李翠花一改在林家村的強勢和潑辣,很是聰明的裝起一個可憐的奶奶。
李翠花攔在林月蘭前面,神情是失望及痛心,她說道,“蘭丫頭,以前是奶奶錯了,奶奶對不起你。可就算以前奶奶對不起你,你也不能見起不救啊,那畢竟是你的親娘啊!你現在有錢了,隻要從手指縫裏漏一點給錢,就可以給你娘治病,你爲什麽就不肯啊?”
李翠花短短的幾句話,就置于林月蘭不敬不孝忘恩負義的印象之中。
她這話裏透露出的意思有三層,一是她是林月蘭的親奶奶,她隻是與林月蘭有些小矛盾,林月蘭就對親奶奶的意見如此之大,這是不敬。
二是,林月蘭的親娘生病了,需要錢醫治,而林月蘭是個有錢的主兒,但是卻不願意拿錢出來,給親娘治病,這明顯是大大的不孝。
三是,以前的不管以前發生何事情,但畢竟以前的家族把自已撫養長大成人,此刻,卻對親人不理不見,仿佛陌生人一般,這就是忘恩負義。
因此,李翠花一說完這些話,這些旁觀者刹時間,看向林月蘭的眼神立馬變得古怪和異樣,明顯有着譴責,及憤怒。
李翠花一說完,周桂香卻大哭着要跪在林月蘭面前,蔣振南立即喝聲道,“這位大姐,你是腿疼嗎?腿疼的話,就該去看大夫,不然,在林姑娘面前摔倒,大夥兒會以爲你對一個孩子下跪呢。要知道,林姑娘還是一個孩子,可是承受不住大姐您這樣的摔倒,這可是置于林姑娘是非議論之地。”
周桂香的動作明顯是要給林月蘭下跪,以此引來輿論,逼迫林月蘭不得不答應她的任何要求。
不過,很顯然她意圖,被拆穿了。
蔣振南的氣勢悍然,語氣威嚴,眼神犀利,話裏卻讓想要下跪的周桂香心神一振,刹時間心裏湧出恐懼與不安,因此,她不敢再跪下去了。
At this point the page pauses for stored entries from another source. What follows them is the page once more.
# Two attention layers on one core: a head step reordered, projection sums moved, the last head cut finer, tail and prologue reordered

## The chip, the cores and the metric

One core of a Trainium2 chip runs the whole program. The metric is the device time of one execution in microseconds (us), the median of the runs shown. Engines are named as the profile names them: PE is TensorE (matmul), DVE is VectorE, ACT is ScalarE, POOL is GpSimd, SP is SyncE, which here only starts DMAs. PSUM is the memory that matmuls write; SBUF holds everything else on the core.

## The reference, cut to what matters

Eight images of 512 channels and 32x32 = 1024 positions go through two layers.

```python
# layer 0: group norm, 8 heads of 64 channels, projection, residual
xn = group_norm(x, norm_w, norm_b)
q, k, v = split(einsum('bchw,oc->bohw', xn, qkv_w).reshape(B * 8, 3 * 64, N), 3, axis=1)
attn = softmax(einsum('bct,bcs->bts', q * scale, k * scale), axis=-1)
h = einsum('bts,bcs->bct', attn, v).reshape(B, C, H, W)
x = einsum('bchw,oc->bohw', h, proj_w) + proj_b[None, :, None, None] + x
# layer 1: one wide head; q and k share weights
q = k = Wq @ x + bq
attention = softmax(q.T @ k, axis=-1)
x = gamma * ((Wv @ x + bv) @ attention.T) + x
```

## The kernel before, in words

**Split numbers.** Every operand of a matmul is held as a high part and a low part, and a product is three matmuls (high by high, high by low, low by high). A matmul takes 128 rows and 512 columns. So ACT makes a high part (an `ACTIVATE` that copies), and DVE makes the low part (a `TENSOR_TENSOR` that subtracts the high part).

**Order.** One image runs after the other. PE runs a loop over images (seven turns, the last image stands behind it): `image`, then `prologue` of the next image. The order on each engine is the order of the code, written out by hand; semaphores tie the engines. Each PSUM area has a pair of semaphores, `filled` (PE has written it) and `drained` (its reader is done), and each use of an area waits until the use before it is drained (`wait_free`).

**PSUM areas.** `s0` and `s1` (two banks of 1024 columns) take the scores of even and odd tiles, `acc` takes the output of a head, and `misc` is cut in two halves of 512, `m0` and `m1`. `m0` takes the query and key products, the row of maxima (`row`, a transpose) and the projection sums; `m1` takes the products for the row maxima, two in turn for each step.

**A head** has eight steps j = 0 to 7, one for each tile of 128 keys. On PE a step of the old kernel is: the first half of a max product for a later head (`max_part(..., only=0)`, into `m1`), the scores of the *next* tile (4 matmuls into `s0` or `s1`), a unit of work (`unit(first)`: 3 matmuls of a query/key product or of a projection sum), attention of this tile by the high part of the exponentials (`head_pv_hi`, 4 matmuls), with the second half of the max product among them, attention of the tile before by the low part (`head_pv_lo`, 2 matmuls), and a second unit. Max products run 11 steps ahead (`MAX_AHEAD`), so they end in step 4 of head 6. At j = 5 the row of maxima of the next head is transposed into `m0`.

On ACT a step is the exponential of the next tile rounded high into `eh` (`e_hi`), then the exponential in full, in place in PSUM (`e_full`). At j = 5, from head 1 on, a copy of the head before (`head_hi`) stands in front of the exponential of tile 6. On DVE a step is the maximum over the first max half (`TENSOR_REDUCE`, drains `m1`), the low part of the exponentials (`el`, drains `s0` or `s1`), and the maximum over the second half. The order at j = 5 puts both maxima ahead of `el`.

不過臉上卻是希冀、哀求、可憐及心酸痛苦等等各種表情交織,讓所有人一覽無餘。
她說道,“蘭丫頭,你二伯他知道錯了,你可不可以原諒他,能不能向大人說說情,求他放你二伯出來?”
這話雖說沒有一個字提起林二牛在牢獄裏,但是簡單的幾句話,卻讓看熱鬧的周圍之人,立刻聽出了弦外之音。
這就是,這個婦人口中的二伯,就是這個蘭丫頭的二伯。這個二伯,目前在牢獄之中,而且這個二伯不知犯了什麽事兒,卻親侄女送入的牢獄之中。
一個親侄女把自已的親大伯親手送入牢獄!
一時間,本是聽到李翠花的話,而對林月蘭不孝不滿和譴責,頓時情緒激動起來,變得憤怒與強烈的指責。
“沒有想到,這個孩子,年紀這麽小,竟然是個如此不敬不孝忘恩負義,還冷血無情之人。”
“沒錯。就是一個不敬不孝忘恩負義冷血無情之人。對親奶奶不敬,對親娘的病視而不見,有錢不醫,這是不孝,親手送親大伯進牢獄,這是冷血無情。”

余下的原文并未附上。